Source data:
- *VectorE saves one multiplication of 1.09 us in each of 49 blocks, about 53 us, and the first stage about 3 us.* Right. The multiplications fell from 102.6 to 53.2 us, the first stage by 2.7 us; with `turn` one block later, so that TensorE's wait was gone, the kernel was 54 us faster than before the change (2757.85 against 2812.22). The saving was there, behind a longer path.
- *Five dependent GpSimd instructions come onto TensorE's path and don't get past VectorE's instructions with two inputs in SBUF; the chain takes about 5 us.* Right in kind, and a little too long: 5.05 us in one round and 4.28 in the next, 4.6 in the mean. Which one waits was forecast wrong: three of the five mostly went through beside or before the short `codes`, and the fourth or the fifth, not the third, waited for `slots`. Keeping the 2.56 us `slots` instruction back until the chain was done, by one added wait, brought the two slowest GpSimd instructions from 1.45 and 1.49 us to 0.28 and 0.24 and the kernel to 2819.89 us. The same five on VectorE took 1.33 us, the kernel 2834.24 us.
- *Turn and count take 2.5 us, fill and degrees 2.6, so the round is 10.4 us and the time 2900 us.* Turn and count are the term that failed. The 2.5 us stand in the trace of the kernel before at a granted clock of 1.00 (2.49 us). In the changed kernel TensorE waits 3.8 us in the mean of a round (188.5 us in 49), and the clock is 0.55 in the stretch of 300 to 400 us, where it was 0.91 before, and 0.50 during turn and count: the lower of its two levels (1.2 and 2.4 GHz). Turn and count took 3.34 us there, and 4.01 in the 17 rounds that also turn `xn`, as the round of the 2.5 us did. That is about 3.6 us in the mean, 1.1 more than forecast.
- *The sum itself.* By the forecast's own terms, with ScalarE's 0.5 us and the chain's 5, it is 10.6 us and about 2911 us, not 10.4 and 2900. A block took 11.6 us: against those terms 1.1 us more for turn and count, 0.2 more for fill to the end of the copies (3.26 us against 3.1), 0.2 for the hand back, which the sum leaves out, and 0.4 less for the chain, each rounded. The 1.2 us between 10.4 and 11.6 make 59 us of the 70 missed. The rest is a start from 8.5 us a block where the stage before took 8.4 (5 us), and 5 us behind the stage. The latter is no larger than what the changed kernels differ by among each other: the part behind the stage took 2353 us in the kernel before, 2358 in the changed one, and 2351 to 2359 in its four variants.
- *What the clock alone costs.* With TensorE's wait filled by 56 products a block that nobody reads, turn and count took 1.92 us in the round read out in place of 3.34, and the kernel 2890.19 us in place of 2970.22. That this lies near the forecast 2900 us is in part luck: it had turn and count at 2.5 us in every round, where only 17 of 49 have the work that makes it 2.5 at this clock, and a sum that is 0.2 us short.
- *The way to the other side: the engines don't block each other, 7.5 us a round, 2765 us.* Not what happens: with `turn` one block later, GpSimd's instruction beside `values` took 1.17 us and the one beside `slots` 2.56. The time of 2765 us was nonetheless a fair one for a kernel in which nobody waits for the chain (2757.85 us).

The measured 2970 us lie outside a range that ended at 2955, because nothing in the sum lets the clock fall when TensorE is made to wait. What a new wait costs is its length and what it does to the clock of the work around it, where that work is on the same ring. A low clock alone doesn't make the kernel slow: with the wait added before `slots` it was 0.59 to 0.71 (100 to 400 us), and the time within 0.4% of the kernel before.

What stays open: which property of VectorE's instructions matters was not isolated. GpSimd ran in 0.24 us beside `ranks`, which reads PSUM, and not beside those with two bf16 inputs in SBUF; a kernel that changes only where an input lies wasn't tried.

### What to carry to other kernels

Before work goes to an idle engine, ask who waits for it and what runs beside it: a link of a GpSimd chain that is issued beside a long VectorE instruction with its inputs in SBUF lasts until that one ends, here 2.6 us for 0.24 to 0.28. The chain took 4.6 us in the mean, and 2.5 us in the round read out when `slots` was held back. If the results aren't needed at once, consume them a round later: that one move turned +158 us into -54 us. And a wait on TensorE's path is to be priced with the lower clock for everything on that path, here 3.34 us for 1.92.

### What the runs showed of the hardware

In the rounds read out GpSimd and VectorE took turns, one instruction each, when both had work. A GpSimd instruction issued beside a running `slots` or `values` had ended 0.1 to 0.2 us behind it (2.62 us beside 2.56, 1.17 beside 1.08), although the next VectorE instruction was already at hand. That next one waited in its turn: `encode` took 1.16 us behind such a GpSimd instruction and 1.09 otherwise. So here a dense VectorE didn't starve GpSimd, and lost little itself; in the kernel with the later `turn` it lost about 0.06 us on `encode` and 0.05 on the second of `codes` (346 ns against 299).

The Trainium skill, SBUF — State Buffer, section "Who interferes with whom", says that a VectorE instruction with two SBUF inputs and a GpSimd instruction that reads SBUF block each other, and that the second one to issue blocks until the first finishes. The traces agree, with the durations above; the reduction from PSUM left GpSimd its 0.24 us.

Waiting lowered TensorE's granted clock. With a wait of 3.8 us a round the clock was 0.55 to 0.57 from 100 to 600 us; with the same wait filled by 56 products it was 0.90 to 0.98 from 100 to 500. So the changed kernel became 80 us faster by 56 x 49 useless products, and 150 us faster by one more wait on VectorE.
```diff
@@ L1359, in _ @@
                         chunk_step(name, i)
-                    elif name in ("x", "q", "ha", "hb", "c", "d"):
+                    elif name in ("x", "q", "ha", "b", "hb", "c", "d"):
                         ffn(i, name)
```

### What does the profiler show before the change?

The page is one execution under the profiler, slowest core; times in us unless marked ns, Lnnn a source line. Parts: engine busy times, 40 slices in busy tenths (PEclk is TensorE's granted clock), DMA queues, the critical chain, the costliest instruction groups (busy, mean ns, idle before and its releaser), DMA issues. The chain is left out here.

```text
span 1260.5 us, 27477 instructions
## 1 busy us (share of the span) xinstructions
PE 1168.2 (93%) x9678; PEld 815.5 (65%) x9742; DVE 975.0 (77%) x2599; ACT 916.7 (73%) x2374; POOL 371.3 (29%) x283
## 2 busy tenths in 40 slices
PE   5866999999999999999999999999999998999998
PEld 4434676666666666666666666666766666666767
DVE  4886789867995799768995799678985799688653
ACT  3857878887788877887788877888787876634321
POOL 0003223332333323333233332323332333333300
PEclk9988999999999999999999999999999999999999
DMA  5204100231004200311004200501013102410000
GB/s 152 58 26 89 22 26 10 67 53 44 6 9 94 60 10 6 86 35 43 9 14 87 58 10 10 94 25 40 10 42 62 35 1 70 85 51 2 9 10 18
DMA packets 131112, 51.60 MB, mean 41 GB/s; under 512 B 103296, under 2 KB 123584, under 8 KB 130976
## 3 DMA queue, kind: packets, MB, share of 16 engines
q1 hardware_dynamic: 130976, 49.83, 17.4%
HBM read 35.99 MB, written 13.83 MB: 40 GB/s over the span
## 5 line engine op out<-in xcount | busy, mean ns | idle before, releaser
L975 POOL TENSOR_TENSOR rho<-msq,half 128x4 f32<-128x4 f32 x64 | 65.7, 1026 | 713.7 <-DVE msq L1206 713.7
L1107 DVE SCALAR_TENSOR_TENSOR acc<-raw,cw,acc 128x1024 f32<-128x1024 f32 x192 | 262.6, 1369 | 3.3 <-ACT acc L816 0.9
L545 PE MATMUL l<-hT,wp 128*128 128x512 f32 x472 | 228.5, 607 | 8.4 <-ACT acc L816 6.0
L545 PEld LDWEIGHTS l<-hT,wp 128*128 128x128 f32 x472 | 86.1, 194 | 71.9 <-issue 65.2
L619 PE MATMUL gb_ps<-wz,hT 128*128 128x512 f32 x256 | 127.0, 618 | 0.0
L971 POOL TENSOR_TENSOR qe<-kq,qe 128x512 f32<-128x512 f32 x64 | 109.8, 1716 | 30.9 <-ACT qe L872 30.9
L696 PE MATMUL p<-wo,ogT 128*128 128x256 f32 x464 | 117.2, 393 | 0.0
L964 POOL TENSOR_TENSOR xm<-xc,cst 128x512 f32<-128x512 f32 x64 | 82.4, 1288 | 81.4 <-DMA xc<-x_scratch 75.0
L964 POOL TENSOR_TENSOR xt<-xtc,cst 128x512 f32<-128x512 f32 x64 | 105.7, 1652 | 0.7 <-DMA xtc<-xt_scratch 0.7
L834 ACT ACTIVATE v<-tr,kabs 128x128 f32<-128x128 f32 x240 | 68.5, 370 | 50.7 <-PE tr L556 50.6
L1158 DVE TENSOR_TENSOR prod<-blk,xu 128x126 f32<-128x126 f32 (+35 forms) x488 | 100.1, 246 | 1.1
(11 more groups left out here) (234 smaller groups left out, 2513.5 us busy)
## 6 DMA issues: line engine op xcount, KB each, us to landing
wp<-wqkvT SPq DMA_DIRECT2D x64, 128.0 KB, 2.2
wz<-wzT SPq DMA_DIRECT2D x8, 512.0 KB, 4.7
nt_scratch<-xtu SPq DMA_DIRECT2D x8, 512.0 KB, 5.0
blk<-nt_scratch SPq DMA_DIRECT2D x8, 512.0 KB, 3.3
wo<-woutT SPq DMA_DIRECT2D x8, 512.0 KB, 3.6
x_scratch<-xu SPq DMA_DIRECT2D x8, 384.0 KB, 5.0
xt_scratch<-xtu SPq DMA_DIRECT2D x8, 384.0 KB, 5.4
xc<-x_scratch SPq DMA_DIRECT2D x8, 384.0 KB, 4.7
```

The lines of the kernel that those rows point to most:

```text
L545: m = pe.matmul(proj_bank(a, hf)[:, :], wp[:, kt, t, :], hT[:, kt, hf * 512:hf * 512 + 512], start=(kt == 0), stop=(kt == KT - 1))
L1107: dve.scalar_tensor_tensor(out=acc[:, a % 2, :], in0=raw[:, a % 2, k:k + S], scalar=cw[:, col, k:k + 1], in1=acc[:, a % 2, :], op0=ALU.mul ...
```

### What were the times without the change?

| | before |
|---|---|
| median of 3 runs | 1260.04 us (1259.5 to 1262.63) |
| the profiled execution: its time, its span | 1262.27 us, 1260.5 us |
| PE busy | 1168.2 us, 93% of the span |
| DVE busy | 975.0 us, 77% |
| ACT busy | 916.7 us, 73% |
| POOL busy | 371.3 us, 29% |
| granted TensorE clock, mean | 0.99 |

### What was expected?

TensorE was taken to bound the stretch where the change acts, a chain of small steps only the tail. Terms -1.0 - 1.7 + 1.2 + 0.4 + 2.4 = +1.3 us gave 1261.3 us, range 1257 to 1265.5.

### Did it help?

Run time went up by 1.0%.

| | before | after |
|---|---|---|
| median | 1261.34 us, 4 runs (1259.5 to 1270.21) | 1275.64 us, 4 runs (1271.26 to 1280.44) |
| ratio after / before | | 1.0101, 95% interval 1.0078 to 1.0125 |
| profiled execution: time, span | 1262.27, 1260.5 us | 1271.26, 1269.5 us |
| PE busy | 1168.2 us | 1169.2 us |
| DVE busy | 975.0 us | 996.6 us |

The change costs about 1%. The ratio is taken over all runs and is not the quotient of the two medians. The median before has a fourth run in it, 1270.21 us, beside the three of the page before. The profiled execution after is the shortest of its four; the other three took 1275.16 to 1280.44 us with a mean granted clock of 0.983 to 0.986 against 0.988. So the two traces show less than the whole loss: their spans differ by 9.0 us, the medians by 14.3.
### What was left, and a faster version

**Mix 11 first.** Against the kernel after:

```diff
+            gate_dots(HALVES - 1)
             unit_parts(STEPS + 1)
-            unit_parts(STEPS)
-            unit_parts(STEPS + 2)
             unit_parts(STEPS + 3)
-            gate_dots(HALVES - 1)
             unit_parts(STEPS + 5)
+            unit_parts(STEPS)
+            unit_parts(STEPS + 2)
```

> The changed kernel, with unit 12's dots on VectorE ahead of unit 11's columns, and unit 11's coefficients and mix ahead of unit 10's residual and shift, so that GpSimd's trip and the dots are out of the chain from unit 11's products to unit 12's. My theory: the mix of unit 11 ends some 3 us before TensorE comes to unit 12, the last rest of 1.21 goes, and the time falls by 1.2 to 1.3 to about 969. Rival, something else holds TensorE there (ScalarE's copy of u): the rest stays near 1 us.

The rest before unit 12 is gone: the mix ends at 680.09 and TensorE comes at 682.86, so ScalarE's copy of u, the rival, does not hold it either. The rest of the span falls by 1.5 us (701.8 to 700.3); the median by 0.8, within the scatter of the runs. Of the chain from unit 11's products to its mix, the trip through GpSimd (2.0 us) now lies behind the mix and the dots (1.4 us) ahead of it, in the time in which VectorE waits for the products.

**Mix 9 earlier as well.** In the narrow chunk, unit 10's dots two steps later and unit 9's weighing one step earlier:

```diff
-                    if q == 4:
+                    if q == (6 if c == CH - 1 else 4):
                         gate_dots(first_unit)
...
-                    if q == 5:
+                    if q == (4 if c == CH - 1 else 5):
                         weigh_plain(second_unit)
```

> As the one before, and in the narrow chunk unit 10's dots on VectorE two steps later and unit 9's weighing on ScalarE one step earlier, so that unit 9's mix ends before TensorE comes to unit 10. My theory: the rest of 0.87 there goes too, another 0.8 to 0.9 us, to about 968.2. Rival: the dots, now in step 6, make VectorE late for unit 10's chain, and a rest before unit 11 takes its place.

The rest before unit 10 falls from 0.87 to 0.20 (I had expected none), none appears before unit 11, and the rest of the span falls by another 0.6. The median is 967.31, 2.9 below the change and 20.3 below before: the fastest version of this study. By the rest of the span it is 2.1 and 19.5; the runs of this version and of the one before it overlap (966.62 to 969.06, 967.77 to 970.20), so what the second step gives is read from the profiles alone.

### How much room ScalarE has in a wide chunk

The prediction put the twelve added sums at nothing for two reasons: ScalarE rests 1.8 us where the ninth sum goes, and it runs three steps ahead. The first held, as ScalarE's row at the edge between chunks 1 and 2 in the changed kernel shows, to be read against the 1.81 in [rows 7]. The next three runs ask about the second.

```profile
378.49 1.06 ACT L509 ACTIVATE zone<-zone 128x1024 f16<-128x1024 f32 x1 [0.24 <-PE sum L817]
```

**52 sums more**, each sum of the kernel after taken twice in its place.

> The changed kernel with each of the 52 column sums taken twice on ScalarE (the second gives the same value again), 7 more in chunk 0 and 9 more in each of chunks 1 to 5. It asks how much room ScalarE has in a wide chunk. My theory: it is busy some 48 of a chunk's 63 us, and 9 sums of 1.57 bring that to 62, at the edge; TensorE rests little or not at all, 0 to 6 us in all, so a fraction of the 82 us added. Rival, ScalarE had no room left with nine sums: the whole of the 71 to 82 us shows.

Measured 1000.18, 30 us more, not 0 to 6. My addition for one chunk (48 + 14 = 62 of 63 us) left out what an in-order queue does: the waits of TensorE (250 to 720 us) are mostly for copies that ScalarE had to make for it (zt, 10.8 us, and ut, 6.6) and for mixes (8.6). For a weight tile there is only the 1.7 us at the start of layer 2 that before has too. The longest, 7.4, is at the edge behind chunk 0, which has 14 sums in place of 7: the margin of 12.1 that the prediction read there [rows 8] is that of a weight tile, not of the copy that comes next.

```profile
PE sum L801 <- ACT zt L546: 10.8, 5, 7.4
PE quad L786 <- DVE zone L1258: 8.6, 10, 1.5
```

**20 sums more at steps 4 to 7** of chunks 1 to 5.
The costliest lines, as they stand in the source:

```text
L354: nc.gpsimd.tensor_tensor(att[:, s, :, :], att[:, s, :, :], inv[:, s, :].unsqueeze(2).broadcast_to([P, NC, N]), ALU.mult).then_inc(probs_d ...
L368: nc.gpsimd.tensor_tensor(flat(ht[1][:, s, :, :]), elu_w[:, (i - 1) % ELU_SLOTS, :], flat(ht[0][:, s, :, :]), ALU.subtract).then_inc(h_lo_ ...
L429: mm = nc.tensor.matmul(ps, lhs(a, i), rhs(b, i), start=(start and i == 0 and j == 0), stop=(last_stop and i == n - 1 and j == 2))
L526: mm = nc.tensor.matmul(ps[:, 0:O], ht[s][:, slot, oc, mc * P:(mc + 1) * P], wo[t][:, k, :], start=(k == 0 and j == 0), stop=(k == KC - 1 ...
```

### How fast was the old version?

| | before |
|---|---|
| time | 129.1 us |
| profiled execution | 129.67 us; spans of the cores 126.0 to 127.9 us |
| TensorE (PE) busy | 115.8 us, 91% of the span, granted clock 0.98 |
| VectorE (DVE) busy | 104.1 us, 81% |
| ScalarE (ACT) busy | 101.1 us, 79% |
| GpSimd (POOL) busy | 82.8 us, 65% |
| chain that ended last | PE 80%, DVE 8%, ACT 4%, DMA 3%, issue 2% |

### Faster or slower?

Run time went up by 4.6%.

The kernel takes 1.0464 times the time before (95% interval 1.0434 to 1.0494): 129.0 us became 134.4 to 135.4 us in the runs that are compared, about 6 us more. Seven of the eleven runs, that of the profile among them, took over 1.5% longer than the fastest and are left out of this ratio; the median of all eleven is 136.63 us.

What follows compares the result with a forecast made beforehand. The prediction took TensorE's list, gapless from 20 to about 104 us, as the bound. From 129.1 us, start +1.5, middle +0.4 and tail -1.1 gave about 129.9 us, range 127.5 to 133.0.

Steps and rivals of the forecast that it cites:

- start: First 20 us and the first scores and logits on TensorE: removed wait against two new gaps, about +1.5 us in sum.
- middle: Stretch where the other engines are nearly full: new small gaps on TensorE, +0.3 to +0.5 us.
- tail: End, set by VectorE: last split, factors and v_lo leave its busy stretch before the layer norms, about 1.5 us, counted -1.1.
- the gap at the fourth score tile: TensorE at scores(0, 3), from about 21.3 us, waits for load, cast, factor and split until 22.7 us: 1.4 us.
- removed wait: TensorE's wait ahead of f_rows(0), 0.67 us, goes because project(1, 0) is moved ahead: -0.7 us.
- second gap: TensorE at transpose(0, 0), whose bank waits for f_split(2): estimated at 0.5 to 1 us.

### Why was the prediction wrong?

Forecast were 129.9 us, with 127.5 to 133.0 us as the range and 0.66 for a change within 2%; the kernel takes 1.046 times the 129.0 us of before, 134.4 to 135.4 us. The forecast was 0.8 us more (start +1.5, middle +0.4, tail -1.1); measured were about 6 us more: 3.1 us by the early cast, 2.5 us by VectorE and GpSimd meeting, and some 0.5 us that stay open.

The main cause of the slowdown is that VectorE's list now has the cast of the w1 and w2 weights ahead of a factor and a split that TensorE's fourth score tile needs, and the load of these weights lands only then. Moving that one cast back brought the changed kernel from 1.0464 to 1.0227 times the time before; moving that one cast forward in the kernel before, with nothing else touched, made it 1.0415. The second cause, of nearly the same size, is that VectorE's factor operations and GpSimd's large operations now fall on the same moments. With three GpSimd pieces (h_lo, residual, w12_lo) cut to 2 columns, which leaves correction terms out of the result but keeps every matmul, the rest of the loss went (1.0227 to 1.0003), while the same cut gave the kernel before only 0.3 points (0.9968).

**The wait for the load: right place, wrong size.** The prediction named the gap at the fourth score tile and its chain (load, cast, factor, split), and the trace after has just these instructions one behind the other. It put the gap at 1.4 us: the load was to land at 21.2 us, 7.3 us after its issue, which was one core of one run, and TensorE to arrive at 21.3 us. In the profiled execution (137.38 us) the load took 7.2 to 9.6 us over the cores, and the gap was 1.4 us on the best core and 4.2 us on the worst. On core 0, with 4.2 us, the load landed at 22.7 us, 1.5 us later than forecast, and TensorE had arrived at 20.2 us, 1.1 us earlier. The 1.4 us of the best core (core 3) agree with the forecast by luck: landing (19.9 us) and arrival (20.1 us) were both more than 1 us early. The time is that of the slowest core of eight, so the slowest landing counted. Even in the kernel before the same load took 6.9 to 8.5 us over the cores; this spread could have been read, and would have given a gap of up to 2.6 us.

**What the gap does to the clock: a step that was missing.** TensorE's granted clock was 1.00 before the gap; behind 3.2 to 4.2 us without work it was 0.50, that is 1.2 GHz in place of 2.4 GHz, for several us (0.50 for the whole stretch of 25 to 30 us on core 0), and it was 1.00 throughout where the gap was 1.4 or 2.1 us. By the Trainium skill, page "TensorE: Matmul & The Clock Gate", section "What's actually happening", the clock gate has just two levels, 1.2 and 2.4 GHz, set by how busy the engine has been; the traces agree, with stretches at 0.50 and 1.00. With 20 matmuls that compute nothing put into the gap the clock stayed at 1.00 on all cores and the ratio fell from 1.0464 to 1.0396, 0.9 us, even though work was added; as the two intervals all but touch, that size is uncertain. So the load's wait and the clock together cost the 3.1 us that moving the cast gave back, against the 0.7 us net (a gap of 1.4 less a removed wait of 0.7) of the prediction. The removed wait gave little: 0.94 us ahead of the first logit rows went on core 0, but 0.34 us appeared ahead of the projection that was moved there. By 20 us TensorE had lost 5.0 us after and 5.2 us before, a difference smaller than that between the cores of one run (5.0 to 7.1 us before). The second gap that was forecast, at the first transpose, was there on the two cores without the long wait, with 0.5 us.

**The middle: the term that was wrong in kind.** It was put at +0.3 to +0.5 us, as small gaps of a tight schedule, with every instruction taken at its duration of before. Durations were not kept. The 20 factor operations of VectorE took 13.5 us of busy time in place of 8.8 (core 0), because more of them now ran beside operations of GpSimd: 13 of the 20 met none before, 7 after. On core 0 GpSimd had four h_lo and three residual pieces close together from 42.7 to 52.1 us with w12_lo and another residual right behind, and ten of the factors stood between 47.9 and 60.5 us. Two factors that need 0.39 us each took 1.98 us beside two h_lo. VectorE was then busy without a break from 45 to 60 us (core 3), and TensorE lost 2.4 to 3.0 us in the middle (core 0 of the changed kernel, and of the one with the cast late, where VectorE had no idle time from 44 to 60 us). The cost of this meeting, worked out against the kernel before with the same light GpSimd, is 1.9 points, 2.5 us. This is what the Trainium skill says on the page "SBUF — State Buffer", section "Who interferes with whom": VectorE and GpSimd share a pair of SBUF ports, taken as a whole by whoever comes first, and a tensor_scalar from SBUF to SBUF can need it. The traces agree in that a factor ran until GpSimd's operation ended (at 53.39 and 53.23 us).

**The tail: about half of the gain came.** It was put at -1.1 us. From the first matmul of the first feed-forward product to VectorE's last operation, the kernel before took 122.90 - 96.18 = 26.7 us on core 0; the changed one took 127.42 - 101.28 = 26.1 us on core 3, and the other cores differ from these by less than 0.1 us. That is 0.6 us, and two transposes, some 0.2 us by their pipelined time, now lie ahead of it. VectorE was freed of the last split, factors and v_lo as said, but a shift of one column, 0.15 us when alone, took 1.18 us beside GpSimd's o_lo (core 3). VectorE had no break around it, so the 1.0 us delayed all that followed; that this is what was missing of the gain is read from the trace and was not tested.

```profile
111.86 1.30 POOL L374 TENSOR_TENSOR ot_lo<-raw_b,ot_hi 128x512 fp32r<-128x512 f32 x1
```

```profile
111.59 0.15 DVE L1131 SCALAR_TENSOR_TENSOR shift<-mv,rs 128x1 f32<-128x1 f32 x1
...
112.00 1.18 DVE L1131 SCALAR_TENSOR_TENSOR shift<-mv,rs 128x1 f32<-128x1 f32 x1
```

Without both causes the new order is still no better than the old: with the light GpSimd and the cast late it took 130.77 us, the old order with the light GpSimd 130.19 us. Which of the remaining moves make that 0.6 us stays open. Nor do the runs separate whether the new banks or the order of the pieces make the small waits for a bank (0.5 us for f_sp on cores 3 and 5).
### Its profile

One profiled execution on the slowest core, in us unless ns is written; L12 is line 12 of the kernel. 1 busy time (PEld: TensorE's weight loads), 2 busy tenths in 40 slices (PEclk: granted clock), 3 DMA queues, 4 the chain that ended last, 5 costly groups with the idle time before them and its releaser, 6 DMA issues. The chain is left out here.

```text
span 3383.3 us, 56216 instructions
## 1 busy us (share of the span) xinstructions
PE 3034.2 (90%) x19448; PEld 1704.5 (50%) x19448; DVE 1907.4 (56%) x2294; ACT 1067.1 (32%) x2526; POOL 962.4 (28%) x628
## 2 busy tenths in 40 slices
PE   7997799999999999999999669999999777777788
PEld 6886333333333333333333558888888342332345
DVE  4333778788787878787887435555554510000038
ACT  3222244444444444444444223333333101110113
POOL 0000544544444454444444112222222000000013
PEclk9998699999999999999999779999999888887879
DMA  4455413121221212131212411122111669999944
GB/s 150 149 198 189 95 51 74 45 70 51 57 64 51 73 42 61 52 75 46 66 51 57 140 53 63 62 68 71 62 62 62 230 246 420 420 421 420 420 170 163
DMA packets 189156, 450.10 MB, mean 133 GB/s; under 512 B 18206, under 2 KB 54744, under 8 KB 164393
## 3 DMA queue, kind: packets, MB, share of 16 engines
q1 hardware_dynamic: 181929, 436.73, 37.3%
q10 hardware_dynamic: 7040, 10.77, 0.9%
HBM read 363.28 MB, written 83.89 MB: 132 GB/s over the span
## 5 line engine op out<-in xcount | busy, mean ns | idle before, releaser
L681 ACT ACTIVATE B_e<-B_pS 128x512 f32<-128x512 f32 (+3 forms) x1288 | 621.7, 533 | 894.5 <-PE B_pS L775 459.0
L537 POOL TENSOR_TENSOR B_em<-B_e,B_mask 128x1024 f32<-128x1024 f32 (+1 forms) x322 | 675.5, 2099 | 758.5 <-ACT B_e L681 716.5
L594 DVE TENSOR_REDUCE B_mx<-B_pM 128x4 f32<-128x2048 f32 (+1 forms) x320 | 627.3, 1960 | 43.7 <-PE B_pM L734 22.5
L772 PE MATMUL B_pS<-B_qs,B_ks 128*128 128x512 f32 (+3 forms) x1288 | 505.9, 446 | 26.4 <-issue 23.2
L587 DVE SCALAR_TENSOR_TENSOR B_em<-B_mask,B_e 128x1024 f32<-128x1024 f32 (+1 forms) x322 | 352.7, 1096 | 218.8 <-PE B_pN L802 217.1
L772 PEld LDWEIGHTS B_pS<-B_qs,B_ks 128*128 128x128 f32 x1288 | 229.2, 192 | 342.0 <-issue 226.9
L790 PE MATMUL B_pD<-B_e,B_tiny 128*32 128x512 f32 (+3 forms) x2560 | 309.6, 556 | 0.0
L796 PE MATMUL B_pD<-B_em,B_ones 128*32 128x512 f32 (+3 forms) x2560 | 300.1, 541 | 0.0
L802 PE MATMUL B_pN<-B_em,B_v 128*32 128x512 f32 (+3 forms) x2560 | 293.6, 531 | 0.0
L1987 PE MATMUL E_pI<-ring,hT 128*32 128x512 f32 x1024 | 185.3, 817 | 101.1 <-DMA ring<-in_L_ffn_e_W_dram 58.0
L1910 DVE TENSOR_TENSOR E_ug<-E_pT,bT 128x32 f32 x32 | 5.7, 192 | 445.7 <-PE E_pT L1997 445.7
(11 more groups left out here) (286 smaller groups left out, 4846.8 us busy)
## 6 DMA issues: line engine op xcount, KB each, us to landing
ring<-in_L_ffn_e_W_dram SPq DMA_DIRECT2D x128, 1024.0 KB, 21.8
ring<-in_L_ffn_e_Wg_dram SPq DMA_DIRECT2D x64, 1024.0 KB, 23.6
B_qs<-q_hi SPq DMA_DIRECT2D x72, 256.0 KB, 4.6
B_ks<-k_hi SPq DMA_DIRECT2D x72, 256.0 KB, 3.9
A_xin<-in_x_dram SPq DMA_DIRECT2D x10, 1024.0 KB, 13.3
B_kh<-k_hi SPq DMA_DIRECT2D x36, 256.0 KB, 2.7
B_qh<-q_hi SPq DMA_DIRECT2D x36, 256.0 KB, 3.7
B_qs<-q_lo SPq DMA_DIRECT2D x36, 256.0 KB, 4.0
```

### Instructions for the task:
Go through the records and show every line with the string "filled" in it.

### Result for this task:
- *What the clock alone costs.* With TensorE's wait filled by 56 products a block that nobody reads, turn and count took 1.92 us in the round read out in place of 3.34, and the kernel 2890.19 us in place of 2970.22. That this lies near the forecast 2900 us is in part luck: it had turn and count at 2.5 us in every round, where only 17 of 49 have the work that makes it 2.5 at this clock, and a sum that is 0.2 us short.
Waiting lowered TensorE's granted clock. With a wait of 3.8 us a round the clock was 0.55 to 0.57 from 100 to 600 us; with the same wait filled by 56 products it was 0.90 to 0.98 from 100 to 500. So the changed kernel became 80 us faster by 56 x 49 useless products, and 150 us faster by one more wait on VectorE.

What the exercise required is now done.